◆ What to do
Show every line from the entries that follow which holds the word "granted".

** Study material follows **

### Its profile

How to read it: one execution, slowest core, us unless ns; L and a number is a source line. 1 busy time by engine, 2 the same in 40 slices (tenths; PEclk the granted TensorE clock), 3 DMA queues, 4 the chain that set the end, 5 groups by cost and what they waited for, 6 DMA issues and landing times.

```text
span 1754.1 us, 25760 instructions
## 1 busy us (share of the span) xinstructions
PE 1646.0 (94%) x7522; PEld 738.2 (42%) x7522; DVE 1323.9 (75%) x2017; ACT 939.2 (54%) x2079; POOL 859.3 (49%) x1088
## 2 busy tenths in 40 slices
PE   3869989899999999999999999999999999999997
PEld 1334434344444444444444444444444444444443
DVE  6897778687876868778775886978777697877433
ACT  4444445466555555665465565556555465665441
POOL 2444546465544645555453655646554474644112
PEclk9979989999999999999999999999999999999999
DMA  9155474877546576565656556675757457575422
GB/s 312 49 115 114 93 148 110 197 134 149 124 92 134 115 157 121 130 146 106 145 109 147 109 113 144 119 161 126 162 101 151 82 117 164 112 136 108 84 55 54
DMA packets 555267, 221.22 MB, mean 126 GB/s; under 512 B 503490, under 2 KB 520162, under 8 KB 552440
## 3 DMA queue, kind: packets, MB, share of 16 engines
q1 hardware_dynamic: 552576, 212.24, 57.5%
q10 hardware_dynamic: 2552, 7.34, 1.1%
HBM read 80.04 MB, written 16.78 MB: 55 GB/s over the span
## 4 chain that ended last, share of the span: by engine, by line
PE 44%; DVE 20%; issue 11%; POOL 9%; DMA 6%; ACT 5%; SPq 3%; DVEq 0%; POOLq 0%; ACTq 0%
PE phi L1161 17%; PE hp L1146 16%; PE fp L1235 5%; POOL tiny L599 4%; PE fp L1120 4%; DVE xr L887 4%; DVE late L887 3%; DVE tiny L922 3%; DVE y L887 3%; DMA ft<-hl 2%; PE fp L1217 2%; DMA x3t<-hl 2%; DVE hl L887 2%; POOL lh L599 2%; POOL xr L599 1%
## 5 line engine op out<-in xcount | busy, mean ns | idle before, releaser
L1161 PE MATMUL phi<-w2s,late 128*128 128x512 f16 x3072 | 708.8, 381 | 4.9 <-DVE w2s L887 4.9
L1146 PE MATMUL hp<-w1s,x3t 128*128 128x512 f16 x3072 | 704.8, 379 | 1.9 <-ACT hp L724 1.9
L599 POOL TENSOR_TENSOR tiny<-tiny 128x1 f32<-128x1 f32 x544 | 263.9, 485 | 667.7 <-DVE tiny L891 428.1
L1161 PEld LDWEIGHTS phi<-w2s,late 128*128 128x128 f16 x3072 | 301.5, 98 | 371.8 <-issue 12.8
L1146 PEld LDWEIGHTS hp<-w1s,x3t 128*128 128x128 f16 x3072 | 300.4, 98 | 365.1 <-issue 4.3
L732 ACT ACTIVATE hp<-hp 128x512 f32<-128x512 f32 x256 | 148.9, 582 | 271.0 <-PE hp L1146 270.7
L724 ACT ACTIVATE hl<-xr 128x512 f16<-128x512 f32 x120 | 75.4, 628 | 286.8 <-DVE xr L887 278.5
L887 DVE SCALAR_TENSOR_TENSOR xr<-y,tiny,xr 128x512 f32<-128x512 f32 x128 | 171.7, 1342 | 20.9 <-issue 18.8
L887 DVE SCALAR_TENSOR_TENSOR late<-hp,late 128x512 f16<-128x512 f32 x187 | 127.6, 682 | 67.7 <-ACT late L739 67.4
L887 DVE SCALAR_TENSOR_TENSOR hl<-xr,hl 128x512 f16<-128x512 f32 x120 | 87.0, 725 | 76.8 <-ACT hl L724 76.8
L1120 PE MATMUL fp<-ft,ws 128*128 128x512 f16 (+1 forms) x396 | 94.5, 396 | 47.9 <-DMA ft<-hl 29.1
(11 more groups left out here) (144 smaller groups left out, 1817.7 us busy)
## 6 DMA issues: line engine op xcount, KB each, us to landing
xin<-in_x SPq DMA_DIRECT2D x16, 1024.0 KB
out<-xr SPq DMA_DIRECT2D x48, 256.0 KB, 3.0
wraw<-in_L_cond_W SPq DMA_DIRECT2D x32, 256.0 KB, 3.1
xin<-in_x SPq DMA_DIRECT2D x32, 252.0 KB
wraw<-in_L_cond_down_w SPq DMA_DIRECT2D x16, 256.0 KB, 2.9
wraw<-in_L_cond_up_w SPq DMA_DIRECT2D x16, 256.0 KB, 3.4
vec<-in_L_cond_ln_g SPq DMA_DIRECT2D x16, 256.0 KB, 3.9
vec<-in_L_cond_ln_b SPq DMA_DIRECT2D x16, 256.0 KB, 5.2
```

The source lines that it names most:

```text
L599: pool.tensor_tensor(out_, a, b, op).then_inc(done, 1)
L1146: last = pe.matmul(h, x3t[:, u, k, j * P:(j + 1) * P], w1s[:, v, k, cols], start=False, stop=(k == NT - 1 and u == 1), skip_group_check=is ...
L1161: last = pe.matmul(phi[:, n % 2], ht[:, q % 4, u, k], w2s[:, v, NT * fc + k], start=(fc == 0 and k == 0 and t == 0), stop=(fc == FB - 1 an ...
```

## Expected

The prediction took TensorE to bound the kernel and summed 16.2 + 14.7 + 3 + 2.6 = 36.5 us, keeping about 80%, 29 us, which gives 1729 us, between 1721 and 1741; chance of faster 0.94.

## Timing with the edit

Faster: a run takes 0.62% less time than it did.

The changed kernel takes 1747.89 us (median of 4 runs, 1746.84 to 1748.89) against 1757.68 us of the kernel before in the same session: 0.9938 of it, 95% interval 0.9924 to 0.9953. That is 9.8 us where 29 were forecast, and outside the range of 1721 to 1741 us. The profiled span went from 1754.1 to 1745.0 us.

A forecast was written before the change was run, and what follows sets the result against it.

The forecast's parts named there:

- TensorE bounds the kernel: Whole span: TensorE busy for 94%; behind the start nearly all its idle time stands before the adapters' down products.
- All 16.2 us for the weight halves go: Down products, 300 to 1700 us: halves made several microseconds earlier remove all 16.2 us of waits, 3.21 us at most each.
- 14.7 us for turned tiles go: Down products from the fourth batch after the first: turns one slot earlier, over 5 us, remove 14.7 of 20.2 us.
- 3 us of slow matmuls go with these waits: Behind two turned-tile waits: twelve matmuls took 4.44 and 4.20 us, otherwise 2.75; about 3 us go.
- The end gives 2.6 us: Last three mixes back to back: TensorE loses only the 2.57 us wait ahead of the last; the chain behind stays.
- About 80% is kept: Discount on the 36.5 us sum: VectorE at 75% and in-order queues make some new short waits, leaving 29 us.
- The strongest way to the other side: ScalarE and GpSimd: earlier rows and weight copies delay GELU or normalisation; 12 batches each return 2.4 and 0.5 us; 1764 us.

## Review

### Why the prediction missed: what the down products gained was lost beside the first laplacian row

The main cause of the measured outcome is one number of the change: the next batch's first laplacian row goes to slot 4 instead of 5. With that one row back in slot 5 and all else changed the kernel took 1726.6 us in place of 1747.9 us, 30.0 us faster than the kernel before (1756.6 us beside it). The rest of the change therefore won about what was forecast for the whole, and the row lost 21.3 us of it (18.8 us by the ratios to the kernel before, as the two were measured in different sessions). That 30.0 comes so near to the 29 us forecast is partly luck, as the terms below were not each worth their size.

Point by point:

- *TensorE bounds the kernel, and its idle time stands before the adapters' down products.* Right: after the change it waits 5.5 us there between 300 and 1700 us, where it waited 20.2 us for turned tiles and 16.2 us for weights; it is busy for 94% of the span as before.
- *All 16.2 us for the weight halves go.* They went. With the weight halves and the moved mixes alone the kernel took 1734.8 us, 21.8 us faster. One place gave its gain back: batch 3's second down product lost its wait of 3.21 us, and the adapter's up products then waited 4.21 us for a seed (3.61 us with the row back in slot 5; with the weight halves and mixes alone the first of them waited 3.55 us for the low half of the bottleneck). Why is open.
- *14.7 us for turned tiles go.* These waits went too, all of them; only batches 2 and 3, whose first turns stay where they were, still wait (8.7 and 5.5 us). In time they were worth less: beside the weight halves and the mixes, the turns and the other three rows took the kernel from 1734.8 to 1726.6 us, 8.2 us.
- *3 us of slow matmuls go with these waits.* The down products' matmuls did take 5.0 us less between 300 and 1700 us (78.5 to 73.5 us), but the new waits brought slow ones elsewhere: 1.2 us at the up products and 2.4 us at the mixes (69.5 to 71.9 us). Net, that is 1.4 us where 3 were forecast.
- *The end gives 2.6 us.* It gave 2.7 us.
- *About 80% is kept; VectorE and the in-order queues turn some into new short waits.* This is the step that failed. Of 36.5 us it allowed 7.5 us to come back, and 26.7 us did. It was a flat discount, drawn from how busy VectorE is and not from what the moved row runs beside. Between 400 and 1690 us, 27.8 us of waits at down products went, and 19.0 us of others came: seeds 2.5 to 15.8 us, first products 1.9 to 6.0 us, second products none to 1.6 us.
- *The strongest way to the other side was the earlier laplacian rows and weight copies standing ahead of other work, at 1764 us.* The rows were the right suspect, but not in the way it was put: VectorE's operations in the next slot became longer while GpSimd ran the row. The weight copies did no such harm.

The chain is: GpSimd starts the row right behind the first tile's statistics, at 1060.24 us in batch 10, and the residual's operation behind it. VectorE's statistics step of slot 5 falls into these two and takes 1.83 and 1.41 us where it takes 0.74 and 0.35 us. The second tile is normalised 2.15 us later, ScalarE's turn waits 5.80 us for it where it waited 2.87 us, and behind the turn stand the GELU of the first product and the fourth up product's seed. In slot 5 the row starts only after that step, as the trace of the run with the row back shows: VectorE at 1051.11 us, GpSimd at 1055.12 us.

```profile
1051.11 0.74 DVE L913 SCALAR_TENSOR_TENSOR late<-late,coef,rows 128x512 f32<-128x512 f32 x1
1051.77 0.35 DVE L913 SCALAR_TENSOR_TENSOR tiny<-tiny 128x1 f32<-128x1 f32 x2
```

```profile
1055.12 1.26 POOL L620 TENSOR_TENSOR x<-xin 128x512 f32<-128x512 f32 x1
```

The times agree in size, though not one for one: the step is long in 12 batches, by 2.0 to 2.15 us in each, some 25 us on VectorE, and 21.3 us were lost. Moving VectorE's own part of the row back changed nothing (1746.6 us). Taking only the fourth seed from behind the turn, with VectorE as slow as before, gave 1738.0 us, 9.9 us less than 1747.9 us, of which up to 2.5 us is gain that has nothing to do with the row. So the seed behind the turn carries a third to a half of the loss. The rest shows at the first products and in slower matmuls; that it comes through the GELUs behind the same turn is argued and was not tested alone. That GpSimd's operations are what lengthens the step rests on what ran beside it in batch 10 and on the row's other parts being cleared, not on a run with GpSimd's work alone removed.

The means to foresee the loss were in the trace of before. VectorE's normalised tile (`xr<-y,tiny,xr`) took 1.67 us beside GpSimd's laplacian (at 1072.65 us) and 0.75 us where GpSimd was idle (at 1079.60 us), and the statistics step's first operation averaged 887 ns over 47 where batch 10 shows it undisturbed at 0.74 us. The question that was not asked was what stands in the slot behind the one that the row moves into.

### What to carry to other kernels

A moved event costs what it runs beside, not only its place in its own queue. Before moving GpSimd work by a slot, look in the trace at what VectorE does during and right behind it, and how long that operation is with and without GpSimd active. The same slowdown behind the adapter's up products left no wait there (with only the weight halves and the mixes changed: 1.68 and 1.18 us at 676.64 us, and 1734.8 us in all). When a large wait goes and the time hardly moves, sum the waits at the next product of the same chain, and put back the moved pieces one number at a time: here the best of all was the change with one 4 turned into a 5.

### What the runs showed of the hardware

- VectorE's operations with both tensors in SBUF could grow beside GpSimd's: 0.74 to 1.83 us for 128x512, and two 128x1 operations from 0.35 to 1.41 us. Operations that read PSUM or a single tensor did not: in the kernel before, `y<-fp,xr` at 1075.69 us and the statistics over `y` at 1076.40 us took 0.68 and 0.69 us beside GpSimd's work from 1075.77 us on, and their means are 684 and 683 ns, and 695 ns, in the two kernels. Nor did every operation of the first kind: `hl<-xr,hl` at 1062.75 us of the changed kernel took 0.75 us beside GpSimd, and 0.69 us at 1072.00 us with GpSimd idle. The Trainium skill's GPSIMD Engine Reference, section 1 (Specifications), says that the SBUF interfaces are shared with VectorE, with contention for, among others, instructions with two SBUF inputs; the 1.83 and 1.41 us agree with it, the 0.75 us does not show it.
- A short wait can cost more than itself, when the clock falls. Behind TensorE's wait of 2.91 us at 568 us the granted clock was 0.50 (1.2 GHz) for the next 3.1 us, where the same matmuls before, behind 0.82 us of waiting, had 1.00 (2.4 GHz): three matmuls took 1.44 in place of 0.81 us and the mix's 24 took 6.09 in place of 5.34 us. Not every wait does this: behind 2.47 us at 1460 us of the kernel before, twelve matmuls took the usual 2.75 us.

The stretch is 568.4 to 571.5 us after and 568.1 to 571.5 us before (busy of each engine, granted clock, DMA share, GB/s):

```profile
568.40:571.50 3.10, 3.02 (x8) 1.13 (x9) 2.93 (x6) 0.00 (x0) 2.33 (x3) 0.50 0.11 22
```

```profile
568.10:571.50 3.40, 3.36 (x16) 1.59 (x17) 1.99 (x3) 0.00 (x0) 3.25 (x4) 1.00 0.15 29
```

** End of Study material **

◆ Answer to this exercise
How to read it: one execution, slowest core, us unless ns; L and a number is a source line. 1 busy time by engine, 2 the same in 40 slices (tenths; PEclk the granted TensorE clock), 3 DMA queues, 4 the chain that set the end, 5 groups by cost and what they waited for, 6 DMA issues and landing times.
- A short wait can cost more than itself, when the clock falls. Behind TensorE's wait of 2.91 us at 568 us the granted clock was 0.50 (1.2 GHz) for the next 3.1 us, where the same matmuls before, behind 0.82 us of waiting, had 1.00 (2.4 GHz): three matmuls took 1.44 in place of 0.81 us and the mix's 24 took 6.09 in place of 5.34 us. Not every wait does this: behind 2.47 us at 1460 us of the kernel before, twelve matmuls took the usual 2.75 us.
The stretch is 568.4 to 571.5 us after and 568.1 to 571.5 us before (busy of each engine, granted clock, DMA share, GB/s):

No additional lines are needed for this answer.